> _Exercise objective_
From the entries that follow, list every line in which the string "ACTq" appears.

[Excerpts from a dataset]
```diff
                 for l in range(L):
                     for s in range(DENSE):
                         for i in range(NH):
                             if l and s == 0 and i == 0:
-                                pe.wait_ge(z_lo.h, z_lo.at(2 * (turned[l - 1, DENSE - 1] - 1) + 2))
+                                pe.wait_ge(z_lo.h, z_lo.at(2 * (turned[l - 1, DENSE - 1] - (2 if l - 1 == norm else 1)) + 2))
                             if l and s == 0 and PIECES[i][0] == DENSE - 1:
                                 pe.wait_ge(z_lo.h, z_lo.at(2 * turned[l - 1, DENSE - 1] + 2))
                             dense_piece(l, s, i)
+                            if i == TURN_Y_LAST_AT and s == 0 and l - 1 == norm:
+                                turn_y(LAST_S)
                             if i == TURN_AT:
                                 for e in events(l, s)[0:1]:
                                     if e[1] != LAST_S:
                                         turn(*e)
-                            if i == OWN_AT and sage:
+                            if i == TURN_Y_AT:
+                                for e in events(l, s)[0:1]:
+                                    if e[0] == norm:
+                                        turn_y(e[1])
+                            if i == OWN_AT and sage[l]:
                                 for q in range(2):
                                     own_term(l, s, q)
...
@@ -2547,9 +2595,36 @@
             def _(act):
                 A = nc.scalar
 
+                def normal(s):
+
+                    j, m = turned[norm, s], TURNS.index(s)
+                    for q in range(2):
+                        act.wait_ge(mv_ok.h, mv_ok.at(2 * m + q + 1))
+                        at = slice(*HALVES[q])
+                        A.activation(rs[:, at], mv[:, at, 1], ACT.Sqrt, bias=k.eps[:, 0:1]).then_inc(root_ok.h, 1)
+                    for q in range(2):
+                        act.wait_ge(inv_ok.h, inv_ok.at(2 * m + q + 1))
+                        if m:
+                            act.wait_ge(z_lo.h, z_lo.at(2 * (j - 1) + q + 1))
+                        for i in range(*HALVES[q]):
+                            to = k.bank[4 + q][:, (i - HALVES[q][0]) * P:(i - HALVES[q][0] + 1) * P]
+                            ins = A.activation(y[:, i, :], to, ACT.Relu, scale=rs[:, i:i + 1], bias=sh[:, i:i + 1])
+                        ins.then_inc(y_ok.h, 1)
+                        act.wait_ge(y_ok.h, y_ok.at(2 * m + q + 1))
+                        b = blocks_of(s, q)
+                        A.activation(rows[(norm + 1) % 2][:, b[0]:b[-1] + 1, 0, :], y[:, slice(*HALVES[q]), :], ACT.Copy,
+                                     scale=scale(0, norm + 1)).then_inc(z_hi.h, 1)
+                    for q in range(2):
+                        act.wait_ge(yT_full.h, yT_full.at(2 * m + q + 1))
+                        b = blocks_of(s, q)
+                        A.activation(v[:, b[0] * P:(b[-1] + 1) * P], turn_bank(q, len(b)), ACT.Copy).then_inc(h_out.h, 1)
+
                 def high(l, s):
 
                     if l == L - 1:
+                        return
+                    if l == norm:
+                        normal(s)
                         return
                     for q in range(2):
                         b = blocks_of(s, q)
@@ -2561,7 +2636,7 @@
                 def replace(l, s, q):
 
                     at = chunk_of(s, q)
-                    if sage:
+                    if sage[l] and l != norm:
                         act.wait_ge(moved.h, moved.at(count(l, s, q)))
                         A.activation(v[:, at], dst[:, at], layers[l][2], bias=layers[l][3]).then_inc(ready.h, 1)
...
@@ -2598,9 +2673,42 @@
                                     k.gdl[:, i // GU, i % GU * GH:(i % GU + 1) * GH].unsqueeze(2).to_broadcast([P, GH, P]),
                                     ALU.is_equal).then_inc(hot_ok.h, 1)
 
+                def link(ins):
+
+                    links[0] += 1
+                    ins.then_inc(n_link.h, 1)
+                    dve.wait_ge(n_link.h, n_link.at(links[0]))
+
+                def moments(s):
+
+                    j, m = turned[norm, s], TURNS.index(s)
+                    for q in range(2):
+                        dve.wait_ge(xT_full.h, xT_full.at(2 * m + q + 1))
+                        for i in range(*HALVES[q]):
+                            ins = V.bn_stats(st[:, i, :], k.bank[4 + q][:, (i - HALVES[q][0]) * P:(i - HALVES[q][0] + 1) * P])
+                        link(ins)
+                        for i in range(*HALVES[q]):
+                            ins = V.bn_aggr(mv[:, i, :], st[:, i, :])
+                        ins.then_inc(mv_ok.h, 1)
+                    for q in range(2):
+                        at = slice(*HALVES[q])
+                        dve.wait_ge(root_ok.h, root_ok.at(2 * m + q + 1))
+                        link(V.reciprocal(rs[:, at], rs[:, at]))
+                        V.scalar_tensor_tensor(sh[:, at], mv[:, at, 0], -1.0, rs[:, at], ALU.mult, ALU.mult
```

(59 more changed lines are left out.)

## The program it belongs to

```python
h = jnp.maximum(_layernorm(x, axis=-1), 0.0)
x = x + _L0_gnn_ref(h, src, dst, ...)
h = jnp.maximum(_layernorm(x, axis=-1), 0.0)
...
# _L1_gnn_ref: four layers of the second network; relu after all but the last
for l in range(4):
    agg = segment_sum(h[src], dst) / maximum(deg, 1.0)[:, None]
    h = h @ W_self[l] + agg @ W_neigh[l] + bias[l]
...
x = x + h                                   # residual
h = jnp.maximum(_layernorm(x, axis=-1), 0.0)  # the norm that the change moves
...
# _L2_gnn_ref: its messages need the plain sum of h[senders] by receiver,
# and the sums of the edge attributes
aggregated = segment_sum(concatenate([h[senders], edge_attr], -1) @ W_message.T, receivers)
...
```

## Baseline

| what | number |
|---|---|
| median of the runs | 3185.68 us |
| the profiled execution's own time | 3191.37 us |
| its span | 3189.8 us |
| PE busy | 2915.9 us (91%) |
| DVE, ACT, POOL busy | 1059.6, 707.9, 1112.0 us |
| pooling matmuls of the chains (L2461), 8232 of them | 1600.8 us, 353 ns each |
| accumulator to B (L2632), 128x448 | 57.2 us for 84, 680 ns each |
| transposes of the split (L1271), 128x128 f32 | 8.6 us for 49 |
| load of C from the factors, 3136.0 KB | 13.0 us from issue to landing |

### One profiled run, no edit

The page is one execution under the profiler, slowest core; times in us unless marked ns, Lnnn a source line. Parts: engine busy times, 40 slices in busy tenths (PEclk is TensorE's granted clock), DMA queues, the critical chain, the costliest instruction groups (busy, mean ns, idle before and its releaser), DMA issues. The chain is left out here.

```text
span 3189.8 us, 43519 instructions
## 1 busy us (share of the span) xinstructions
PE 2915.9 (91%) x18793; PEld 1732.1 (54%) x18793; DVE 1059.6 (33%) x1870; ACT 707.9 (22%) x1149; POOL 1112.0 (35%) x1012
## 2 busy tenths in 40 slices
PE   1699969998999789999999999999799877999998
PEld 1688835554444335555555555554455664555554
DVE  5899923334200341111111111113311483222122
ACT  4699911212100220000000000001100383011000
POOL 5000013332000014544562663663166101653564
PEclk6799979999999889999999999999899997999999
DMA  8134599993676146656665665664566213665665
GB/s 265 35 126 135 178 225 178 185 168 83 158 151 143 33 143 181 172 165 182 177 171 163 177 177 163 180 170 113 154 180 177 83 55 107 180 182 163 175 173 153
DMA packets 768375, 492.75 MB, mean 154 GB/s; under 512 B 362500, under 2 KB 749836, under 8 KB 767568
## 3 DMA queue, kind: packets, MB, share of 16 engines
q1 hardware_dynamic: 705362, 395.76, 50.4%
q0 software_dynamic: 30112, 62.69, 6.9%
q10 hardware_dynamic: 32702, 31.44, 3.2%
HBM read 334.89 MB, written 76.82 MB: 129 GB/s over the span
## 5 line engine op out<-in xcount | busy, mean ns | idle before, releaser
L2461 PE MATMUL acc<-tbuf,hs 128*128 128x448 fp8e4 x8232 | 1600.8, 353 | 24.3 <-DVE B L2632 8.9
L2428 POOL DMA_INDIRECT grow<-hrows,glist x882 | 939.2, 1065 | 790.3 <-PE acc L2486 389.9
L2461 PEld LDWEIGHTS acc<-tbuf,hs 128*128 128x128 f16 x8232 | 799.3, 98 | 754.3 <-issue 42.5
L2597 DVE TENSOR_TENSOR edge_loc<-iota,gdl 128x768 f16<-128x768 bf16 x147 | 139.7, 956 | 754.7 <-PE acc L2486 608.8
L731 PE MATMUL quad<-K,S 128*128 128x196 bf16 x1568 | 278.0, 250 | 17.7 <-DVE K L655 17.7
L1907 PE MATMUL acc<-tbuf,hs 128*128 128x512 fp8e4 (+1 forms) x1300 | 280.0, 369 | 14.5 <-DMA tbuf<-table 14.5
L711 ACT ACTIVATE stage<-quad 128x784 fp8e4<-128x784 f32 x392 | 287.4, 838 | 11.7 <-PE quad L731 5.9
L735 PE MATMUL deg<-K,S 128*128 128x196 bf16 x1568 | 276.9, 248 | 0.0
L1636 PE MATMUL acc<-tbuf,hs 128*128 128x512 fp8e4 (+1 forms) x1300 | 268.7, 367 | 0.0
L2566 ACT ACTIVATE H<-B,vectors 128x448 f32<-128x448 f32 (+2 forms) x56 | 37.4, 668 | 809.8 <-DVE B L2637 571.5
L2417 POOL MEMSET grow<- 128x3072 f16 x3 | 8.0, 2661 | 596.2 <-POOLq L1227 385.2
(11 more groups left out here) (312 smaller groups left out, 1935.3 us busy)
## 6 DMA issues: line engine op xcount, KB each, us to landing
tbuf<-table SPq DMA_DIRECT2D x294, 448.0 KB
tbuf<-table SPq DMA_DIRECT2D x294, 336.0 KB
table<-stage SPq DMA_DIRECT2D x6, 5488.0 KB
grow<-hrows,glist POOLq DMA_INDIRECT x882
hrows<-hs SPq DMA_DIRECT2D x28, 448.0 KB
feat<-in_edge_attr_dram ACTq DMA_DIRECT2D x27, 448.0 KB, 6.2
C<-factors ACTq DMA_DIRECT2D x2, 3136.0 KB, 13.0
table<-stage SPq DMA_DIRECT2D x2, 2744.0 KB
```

> _The completed task_
feat<-in_edge_attr_dram ACTq DMA_DIRECT2D x27, 448.0 KB, 6.2
C<-factors ACTq DMA_DIRECT2D x2, 3136.0 KB, 13.0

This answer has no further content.